* _Work request_: In the data below, locate each line with the word "loads" and list it.
BEGIN Given records
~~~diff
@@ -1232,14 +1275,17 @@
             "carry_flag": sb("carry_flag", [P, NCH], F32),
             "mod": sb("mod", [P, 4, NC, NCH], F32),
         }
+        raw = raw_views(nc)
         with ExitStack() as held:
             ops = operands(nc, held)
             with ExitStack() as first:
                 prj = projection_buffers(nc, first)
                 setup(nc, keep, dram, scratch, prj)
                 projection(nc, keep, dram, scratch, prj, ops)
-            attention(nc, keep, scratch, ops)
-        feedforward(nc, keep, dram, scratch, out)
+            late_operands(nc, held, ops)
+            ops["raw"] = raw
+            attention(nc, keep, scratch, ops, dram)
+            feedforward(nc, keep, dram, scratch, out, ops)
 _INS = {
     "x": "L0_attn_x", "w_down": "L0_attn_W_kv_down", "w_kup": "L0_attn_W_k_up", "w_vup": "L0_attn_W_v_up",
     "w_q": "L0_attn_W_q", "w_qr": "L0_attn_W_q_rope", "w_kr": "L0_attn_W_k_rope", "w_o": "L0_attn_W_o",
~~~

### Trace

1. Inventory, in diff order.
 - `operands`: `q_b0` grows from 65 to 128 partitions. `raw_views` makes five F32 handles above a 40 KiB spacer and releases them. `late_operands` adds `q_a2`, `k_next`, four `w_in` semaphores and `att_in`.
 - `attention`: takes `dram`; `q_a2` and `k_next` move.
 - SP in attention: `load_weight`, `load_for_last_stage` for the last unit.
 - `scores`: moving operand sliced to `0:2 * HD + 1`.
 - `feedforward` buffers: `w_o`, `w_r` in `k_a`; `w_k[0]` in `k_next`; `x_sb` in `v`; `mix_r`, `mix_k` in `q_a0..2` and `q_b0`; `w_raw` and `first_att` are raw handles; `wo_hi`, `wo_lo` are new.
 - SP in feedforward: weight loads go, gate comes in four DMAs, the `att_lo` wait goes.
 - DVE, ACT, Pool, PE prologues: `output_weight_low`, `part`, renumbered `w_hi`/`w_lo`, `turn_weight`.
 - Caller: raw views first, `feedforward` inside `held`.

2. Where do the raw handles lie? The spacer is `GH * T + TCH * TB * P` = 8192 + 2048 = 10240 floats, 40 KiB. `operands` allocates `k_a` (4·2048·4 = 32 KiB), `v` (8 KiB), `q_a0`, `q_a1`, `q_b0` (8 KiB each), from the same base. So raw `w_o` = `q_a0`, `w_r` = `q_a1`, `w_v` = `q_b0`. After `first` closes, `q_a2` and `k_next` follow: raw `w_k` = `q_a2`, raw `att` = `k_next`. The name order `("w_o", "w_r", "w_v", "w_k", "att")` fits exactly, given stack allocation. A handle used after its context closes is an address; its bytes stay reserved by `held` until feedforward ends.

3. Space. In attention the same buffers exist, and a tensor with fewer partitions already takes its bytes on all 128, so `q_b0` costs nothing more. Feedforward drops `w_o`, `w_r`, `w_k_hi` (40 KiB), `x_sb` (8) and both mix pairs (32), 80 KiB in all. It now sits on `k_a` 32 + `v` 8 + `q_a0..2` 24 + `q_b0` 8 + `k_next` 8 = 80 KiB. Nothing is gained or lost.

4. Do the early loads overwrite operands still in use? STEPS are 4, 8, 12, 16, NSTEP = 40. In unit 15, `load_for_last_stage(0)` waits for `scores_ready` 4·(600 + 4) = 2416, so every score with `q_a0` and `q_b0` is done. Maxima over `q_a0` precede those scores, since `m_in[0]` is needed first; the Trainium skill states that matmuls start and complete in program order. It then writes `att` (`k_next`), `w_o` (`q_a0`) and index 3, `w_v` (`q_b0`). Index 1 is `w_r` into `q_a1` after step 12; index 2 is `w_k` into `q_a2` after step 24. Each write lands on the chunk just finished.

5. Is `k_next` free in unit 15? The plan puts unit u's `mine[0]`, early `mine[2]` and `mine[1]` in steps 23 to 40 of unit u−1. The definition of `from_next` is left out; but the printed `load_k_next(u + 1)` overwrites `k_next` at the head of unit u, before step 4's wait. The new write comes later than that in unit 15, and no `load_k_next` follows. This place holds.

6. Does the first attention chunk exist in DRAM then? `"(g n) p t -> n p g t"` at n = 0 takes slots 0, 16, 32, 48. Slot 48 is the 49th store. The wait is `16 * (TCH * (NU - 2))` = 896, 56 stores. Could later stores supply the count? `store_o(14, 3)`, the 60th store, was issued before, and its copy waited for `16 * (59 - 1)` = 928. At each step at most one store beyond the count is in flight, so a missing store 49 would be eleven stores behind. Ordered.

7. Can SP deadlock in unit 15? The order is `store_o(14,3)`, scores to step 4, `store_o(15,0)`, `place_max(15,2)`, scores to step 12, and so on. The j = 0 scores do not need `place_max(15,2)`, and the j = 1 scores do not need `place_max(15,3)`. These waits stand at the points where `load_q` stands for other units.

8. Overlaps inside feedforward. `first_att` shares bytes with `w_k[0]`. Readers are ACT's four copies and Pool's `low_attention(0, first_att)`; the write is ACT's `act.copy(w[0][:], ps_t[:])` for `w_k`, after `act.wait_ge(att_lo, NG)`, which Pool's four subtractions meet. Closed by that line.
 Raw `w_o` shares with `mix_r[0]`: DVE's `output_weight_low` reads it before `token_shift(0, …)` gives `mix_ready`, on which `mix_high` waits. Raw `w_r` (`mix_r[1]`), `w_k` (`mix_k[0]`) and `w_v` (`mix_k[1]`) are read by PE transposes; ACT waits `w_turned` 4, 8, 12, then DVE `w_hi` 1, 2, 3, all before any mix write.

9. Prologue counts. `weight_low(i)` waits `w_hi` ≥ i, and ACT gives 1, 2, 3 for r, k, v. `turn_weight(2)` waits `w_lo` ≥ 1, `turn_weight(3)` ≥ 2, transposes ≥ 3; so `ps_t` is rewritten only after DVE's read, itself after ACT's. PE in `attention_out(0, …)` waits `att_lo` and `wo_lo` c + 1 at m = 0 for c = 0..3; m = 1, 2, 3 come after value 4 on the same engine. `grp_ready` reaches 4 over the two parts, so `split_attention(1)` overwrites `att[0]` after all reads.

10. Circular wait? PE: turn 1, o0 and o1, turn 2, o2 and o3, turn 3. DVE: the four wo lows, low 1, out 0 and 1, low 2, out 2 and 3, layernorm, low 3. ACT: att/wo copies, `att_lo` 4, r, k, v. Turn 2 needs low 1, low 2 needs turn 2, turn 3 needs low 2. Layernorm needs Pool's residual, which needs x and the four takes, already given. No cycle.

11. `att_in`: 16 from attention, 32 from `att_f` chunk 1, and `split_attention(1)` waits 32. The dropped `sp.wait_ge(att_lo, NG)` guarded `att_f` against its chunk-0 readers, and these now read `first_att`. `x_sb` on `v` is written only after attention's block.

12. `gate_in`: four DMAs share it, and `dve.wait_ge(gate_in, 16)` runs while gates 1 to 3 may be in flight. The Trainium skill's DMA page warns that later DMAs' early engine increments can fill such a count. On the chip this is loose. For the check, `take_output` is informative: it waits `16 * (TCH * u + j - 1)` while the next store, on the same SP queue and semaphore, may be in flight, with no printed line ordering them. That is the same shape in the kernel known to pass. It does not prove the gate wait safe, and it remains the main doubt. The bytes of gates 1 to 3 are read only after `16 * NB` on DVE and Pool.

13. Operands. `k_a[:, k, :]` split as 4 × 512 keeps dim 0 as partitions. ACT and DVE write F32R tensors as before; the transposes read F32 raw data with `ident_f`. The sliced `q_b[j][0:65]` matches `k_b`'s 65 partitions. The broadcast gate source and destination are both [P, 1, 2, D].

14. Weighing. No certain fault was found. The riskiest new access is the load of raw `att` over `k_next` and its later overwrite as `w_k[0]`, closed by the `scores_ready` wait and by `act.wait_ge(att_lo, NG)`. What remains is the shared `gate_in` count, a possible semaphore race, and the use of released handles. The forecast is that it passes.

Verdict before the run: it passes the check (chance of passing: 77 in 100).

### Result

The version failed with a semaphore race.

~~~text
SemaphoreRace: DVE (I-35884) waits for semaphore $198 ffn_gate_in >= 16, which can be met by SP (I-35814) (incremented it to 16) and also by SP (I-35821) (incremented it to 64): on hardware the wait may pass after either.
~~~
END Given records
BEGIN Given records
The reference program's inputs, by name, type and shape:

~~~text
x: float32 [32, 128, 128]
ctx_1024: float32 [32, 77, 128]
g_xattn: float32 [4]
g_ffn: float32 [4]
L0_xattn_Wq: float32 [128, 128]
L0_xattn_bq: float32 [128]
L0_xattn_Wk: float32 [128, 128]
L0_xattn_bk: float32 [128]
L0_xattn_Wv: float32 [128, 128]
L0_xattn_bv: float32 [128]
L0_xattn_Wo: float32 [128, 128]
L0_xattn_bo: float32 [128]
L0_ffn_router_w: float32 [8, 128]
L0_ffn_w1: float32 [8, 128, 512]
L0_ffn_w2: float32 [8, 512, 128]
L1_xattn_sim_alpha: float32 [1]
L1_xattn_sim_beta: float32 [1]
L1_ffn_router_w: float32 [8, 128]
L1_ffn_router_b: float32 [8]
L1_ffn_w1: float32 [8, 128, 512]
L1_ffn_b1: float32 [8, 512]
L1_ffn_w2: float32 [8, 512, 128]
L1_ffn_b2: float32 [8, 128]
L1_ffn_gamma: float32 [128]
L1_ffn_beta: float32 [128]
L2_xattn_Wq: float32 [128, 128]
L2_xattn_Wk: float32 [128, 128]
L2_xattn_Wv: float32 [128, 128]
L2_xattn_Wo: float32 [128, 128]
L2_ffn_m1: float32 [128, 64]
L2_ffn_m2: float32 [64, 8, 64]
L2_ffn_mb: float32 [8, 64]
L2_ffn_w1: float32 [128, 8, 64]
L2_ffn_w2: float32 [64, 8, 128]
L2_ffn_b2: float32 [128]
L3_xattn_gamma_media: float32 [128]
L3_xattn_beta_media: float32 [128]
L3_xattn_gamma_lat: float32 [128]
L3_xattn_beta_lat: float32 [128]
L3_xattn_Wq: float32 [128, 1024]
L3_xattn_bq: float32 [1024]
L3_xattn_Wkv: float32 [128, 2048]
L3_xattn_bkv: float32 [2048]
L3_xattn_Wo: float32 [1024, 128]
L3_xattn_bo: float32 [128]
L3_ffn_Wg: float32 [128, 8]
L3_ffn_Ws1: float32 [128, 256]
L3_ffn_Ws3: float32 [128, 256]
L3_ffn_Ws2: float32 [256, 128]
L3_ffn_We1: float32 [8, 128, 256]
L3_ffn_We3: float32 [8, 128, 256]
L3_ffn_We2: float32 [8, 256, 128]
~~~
END Given records
BEGIN Given records
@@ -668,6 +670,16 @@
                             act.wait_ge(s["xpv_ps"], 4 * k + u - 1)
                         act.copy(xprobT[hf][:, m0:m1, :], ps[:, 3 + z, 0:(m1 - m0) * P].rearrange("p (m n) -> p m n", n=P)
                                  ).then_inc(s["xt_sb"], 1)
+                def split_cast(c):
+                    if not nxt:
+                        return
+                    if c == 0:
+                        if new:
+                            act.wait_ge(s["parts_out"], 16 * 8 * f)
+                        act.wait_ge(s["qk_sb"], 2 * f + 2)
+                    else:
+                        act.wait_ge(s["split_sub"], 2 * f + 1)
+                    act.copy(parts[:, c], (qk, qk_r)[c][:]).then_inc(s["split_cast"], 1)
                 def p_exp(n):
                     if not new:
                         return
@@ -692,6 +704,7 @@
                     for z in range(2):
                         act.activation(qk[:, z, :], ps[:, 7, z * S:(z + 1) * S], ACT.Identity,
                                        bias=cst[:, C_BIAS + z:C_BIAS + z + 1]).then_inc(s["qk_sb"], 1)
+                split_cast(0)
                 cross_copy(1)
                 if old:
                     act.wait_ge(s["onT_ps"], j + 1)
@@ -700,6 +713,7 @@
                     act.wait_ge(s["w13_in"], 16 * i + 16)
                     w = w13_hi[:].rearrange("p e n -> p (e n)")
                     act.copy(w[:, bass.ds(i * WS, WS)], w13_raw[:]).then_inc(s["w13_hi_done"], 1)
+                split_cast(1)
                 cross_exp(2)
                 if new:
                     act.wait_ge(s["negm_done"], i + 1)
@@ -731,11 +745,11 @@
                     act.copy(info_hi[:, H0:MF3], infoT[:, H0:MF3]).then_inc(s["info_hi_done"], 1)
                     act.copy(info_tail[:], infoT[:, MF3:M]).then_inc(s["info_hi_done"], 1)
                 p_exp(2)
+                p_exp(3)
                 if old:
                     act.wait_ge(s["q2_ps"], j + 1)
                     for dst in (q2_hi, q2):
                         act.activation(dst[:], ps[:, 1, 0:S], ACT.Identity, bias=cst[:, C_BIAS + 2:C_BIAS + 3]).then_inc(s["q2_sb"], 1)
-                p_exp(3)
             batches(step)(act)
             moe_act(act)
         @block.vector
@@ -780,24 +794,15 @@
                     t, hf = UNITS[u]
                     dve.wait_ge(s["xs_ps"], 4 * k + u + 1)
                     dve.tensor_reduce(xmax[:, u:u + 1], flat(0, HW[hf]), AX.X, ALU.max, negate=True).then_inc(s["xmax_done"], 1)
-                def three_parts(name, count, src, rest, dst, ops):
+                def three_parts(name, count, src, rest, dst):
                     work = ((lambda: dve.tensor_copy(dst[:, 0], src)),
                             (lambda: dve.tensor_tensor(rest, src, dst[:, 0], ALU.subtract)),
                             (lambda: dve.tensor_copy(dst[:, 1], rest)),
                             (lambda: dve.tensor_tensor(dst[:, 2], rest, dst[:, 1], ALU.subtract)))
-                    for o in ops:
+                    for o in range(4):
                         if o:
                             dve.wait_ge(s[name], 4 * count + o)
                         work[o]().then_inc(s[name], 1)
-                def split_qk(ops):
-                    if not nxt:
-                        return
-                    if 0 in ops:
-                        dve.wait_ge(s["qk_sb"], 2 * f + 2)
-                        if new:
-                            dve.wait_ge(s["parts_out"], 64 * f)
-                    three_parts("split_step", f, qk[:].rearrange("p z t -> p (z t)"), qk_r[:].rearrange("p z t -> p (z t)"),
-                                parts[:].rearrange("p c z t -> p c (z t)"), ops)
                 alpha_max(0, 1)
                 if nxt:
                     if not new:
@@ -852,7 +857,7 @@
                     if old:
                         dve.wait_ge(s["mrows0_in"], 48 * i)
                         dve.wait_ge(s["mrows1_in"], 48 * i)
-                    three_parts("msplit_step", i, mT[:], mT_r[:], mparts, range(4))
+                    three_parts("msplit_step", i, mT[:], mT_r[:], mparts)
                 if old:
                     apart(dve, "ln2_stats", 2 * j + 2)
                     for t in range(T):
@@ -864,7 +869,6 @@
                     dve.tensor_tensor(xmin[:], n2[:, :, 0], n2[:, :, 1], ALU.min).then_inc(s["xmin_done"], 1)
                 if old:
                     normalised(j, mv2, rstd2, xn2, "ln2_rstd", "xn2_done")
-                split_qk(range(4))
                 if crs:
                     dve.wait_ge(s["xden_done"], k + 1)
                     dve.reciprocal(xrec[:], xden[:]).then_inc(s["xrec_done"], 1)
END Given records
* _Response for this exercise_:
 - SP in feedforward: weight loads go, gate comes in four DMAs, the `att_lo` wait goes.
4. Do the early loads overwrite operands still in use? STEPS are 4, 8, 12, 16, NSTEP = 40. In unit 15, `load_for_last_stage(0)` waits for `scores_ready` 4·(600 + 4) = 2416, so every score with `q_a0` and `q_b0` is done. Maxima over `q_a0` precede those scores, since `m_in[0]` is needed first; the Trainium skill states that matmuls start and complete in program order. It then writes `att` (`k_next`), `w_o` (`q_a0`) and index 3, `w_v` (`q_b0`). Index 1 is `w_r` into `q_a1` after step 12; index 2 is `w_k` into `q_a2` after step 24. Each write lands on the chunk just finished.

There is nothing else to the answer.